本人も自覚的で、自作にもしばしば悩める左派の映画監督を登場させる自己戯画ぶりだ。近年は戯画ですまなくなり、前作の「母よ、」では主人公を女性監督に設定。私生活と仕事の双方でしこたま悩みを抱えるさまに迫っていた。
若いころはゆったりとユーモアある逸材だったのにと思う半面、いまの時代、笑ってすませられるほど能天気になどなれんよねえ、と共感したくもなるのである。
そんなカタブツの新作が9月半ば封切りの「3つの鍵」。ローマの高級アパートに住む3家族。典型的な「中の上」同士のご近所関係が、ある事件で崩れてゆく。エリート裁判官の息子は落ちこぼれで、老夫妻の夫は認知症の兆候。出産間近の妻は夫が出張で不在がちで鬱の気配がにじむ。
裁判官の夫役は俳優でもあるモレッティ自身。左派エリートにありがちな、よかれと思って息子をつぶす高圧的な父を演じている。

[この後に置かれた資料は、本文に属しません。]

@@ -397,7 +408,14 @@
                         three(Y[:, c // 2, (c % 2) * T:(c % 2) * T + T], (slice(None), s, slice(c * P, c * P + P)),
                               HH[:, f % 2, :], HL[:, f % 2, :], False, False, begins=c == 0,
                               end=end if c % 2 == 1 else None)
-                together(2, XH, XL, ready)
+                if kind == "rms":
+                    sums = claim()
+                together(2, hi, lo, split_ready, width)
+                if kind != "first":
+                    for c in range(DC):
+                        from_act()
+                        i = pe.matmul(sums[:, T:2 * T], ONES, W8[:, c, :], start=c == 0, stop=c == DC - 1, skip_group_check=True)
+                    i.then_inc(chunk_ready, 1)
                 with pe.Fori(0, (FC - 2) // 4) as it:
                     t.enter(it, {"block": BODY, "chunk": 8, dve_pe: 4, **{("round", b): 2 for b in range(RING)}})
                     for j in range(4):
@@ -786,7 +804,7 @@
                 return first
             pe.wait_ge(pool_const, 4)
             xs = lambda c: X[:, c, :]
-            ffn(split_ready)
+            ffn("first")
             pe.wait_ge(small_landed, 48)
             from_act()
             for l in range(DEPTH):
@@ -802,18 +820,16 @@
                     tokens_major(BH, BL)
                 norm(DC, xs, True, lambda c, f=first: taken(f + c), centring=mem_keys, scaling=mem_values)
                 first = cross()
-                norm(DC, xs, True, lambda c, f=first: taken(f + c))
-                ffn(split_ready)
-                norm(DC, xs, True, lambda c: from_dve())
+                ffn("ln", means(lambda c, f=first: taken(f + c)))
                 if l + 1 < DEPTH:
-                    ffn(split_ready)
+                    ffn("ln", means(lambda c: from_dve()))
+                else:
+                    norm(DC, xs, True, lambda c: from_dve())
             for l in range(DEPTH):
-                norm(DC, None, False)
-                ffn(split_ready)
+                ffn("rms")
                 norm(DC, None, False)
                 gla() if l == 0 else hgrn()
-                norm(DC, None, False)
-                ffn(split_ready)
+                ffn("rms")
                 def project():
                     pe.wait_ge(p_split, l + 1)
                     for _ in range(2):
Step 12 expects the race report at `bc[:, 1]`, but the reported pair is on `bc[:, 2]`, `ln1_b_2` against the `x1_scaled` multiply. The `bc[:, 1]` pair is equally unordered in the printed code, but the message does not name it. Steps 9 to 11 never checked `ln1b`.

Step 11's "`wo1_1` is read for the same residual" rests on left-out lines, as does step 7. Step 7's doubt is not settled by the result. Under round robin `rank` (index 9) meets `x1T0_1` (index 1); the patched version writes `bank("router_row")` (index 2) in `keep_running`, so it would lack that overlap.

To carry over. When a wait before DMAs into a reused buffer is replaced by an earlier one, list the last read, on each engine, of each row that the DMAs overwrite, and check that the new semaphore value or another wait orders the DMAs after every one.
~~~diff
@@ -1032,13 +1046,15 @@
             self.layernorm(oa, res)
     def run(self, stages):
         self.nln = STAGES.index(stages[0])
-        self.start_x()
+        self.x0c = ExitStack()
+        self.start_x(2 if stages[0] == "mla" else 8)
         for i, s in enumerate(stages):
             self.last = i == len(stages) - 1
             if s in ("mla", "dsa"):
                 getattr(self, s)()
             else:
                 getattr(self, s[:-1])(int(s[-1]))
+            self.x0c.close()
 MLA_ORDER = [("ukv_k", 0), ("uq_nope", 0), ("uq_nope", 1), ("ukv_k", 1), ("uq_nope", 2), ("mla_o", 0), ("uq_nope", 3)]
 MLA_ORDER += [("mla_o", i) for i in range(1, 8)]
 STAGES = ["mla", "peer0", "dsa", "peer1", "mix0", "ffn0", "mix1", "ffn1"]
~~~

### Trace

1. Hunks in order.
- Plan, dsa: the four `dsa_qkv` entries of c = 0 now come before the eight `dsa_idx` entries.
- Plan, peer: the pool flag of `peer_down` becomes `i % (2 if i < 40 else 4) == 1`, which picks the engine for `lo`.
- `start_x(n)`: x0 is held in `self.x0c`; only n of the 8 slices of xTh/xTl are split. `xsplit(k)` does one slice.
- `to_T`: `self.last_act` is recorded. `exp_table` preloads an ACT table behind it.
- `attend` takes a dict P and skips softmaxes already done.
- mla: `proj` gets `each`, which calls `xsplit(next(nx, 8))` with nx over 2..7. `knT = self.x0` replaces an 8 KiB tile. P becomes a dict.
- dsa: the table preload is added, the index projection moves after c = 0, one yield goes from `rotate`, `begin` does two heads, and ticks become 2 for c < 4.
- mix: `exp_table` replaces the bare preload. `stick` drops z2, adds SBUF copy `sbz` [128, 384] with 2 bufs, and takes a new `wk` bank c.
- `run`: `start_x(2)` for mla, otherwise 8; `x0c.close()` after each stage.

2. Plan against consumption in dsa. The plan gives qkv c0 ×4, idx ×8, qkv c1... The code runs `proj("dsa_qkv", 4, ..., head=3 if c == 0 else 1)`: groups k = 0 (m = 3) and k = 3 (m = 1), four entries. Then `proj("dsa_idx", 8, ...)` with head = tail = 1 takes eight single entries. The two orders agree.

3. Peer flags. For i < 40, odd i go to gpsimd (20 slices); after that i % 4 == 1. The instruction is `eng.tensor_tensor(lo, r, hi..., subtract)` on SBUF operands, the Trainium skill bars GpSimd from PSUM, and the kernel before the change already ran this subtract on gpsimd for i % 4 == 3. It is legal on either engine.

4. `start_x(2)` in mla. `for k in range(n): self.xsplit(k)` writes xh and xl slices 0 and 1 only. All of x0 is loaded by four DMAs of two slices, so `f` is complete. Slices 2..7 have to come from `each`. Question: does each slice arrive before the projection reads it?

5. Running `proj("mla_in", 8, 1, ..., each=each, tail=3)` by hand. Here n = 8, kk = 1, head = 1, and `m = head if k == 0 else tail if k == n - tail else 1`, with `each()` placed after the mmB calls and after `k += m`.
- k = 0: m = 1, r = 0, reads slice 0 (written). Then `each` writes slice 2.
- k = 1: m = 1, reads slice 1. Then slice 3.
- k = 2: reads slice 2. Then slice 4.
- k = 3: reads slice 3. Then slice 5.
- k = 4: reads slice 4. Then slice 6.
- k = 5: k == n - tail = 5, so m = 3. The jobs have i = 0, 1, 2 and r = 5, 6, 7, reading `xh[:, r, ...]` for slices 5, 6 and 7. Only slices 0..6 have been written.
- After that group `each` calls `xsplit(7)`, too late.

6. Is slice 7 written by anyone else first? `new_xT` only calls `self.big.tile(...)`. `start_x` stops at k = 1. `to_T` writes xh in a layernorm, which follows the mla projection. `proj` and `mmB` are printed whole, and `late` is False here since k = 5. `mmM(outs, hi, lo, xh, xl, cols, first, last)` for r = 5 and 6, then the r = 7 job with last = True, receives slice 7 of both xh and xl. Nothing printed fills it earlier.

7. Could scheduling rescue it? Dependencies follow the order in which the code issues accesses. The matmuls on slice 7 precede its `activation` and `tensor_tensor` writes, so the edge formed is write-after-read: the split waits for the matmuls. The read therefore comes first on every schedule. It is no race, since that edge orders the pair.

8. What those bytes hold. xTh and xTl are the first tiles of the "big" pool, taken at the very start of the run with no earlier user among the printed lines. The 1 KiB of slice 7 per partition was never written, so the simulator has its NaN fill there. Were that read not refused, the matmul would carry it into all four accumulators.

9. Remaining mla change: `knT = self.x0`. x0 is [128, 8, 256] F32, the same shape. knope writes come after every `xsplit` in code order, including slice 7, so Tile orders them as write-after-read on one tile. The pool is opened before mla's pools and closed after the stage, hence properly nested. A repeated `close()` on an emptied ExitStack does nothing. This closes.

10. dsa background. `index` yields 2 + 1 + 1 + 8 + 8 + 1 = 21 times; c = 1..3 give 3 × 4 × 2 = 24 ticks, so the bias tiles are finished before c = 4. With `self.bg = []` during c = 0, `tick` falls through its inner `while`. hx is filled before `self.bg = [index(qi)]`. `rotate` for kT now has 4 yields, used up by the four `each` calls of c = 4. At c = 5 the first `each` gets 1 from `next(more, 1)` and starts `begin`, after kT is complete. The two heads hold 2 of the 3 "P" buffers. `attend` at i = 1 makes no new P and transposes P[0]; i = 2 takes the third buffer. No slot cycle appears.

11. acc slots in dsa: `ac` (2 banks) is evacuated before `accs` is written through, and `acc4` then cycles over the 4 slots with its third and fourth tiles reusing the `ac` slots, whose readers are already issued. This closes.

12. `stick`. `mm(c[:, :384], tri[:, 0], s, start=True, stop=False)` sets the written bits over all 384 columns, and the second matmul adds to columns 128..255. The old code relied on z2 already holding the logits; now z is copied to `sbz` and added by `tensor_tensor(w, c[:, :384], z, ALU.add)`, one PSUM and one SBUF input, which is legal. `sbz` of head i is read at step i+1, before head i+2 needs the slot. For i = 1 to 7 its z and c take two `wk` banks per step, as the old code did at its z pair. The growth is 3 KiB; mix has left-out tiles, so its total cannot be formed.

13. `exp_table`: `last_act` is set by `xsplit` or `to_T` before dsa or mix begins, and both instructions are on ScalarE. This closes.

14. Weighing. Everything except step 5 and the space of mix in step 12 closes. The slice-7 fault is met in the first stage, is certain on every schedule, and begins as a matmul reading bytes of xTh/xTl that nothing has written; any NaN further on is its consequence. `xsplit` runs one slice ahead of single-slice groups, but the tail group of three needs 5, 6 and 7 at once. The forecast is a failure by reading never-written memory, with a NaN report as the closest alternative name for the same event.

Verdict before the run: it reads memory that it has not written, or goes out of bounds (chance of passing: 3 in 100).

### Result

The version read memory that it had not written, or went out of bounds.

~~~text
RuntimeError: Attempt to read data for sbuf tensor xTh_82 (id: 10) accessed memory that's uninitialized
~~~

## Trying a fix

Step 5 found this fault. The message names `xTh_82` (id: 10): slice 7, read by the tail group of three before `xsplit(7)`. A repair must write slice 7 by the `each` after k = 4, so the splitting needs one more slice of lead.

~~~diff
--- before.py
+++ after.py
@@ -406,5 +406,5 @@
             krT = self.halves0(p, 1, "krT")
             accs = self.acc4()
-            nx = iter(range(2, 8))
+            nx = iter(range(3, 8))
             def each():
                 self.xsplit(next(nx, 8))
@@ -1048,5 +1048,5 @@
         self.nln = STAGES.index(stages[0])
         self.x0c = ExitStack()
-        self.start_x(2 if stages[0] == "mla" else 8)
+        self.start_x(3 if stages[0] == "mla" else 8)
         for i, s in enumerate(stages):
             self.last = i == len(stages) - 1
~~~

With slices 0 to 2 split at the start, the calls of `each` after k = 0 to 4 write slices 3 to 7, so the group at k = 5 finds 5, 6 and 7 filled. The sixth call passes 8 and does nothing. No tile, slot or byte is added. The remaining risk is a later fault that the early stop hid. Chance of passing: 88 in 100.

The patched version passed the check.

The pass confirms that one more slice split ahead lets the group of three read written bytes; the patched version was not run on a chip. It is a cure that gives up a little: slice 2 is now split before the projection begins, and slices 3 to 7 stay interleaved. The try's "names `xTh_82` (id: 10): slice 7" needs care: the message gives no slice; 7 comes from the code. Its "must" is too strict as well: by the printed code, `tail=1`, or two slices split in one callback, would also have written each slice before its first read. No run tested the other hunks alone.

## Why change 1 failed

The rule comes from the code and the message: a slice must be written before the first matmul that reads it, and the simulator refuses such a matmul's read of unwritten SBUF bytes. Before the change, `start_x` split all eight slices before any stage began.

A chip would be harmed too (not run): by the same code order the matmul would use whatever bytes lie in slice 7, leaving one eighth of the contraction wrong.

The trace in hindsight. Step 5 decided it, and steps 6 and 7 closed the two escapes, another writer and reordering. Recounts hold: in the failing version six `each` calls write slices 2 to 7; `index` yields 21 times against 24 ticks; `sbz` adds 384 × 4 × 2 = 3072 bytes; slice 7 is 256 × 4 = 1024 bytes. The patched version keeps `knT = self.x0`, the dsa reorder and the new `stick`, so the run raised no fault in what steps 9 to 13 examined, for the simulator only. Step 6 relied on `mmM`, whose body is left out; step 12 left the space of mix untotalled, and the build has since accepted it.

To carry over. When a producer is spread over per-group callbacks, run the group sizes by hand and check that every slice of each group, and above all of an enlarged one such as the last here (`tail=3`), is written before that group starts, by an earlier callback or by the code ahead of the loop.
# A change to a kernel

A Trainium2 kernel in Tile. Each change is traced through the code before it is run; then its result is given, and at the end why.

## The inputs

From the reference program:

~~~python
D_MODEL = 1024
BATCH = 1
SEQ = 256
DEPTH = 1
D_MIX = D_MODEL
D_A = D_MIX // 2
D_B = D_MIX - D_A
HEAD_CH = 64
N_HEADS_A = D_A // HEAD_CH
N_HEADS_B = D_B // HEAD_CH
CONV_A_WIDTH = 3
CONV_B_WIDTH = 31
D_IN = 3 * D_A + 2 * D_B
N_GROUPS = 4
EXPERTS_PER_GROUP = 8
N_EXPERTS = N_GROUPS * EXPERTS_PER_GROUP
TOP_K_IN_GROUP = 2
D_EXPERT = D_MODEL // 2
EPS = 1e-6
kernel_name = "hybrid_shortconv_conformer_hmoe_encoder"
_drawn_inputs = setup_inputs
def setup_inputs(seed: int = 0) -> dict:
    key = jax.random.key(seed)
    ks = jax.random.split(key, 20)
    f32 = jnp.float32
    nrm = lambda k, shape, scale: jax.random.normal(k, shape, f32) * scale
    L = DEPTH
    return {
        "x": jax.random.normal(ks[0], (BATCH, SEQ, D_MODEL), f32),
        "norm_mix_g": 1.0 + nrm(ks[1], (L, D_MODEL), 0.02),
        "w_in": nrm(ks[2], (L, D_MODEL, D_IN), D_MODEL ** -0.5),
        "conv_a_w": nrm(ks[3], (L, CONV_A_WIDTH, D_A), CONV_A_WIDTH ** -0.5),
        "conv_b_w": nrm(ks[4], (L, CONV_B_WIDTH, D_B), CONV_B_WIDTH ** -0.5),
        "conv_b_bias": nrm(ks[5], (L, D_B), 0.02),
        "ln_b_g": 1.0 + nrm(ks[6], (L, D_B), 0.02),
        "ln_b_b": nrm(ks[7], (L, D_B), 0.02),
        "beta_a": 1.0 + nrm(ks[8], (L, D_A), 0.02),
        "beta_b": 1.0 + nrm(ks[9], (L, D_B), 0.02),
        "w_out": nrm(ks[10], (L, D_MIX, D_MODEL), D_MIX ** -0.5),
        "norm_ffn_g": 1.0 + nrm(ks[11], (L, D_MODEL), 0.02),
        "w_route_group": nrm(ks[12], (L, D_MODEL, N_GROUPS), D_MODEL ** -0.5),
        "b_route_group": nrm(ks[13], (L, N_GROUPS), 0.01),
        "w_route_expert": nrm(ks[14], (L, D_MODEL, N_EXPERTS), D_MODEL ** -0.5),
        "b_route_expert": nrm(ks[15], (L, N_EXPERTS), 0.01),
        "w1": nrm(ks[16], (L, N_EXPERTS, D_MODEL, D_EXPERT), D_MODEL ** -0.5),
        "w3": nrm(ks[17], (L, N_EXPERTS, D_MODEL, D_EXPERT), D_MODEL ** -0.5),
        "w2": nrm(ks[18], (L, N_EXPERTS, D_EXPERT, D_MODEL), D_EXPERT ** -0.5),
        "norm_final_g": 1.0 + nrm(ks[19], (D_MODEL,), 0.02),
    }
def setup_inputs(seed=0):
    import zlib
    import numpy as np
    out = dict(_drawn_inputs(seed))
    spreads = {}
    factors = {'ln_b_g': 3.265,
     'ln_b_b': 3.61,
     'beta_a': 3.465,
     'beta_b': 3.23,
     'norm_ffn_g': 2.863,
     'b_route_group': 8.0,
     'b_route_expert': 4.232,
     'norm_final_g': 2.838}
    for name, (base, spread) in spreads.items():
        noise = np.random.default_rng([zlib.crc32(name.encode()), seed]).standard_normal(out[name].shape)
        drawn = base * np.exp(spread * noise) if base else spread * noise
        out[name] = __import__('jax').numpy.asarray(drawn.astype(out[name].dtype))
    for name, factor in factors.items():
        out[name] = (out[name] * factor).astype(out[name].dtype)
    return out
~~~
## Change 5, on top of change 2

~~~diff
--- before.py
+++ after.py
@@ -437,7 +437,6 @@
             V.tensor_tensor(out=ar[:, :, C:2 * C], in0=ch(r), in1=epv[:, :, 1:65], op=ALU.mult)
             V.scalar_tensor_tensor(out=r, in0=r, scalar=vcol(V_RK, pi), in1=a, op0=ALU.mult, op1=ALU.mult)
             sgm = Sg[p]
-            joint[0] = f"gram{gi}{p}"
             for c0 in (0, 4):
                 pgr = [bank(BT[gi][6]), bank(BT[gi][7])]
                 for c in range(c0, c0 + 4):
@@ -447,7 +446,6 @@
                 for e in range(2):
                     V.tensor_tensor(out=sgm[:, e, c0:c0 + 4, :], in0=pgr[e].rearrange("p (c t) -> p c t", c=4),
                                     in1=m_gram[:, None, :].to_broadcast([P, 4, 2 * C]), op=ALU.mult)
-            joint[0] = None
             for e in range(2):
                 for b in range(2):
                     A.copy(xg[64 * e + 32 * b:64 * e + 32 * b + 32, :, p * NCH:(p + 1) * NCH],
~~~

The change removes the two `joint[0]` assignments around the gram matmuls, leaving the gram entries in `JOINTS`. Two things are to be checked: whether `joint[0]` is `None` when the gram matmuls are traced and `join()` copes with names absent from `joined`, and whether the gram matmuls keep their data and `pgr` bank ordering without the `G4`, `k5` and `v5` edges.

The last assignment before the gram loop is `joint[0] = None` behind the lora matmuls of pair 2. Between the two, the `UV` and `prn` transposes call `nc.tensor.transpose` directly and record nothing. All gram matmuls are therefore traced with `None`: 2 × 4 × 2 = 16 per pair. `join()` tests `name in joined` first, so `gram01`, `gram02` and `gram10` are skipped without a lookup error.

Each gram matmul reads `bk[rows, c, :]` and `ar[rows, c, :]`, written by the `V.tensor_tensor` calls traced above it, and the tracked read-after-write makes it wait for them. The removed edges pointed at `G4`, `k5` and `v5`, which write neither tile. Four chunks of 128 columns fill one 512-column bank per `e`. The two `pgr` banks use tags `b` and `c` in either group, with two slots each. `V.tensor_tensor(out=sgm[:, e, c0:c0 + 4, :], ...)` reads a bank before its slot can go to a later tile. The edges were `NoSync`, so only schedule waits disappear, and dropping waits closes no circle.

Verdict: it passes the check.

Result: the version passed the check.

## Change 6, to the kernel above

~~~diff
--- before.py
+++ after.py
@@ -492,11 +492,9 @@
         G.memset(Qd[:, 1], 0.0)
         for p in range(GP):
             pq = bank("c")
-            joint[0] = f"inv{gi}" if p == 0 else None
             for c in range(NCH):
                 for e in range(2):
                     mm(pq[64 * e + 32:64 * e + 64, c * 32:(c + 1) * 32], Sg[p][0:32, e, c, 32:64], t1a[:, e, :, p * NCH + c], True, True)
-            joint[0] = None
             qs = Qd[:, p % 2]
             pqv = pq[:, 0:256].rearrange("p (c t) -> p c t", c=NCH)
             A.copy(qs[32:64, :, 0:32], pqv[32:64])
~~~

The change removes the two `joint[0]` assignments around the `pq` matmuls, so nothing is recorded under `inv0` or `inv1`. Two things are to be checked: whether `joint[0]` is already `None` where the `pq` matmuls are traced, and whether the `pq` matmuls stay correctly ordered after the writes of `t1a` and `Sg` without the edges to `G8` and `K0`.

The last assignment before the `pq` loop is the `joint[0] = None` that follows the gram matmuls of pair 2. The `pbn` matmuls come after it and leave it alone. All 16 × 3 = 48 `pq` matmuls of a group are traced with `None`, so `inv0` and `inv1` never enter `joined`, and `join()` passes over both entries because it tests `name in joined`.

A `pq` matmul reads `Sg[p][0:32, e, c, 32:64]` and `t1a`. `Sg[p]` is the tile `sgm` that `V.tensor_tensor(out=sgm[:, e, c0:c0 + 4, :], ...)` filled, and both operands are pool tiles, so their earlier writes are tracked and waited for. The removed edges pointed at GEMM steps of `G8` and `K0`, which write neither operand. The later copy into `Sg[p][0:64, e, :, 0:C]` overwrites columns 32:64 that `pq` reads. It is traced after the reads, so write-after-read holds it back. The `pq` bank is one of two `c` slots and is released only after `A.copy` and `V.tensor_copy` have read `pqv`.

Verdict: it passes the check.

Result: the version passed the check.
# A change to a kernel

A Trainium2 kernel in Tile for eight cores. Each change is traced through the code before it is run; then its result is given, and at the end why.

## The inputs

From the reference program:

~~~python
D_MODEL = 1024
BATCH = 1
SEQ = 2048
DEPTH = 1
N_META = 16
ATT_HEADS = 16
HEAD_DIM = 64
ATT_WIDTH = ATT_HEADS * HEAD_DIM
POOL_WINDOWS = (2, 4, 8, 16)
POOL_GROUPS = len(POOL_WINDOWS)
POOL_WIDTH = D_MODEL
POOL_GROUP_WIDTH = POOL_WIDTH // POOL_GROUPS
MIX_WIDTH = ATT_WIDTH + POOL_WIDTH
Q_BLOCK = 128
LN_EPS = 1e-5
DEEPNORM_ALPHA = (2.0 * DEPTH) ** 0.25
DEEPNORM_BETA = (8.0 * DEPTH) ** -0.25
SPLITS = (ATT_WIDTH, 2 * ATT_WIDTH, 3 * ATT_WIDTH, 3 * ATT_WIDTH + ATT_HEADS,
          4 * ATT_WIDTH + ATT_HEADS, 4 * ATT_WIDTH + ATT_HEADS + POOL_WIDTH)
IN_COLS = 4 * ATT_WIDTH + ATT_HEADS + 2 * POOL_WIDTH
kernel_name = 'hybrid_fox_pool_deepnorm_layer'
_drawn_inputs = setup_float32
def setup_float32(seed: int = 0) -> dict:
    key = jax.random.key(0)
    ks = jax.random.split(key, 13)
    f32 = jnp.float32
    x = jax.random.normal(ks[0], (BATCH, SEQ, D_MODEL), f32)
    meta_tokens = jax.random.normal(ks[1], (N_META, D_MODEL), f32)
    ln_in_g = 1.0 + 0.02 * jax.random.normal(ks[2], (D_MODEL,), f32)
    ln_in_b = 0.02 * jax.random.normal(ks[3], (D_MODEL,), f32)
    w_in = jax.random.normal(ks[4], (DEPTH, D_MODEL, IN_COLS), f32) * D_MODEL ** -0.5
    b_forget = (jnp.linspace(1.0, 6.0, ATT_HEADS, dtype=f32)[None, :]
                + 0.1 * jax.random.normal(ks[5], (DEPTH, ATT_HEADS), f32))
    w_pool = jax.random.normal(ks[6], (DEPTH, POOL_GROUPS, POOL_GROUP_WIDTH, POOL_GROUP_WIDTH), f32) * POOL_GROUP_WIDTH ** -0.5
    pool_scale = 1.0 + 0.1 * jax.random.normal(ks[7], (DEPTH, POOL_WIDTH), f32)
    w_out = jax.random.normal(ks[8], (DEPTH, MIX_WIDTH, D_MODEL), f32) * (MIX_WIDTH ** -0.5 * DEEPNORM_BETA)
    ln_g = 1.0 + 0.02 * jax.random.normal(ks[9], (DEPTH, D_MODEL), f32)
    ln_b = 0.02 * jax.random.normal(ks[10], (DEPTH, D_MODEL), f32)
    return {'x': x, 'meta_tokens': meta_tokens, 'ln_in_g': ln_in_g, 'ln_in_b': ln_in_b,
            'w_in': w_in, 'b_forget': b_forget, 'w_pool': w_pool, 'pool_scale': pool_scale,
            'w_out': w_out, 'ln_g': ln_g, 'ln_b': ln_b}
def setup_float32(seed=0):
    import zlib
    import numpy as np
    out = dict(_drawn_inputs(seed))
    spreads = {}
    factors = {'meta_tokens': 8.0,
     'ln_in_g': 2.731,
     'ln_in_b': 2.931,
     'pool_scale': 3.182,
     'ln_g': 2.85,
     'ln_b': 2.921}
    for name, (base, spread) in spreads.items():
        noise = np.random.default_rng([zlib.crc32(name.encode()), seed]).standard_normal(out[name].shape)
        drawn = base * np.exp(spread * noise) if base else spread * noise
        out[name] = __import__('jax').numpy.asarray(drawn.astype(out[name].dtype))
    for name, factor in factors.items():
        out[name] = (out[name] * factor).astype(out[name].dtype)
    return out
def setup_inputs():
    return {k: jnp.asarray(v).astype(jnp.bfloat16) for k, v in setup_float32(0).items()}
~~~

要は時代の激変と矛盾あふれる世の中をキレイゴトの理想論でやり過ごしてきたリベラルの、つきつめた自己批判なのだ。
実際、冷戦後の30年は新「自由」主義の名で大衆を食い物にするエリートきどりの尻馬にリベラルが乗った、偽善と堕落の時代だった。それは果たしてどこへ行くのか。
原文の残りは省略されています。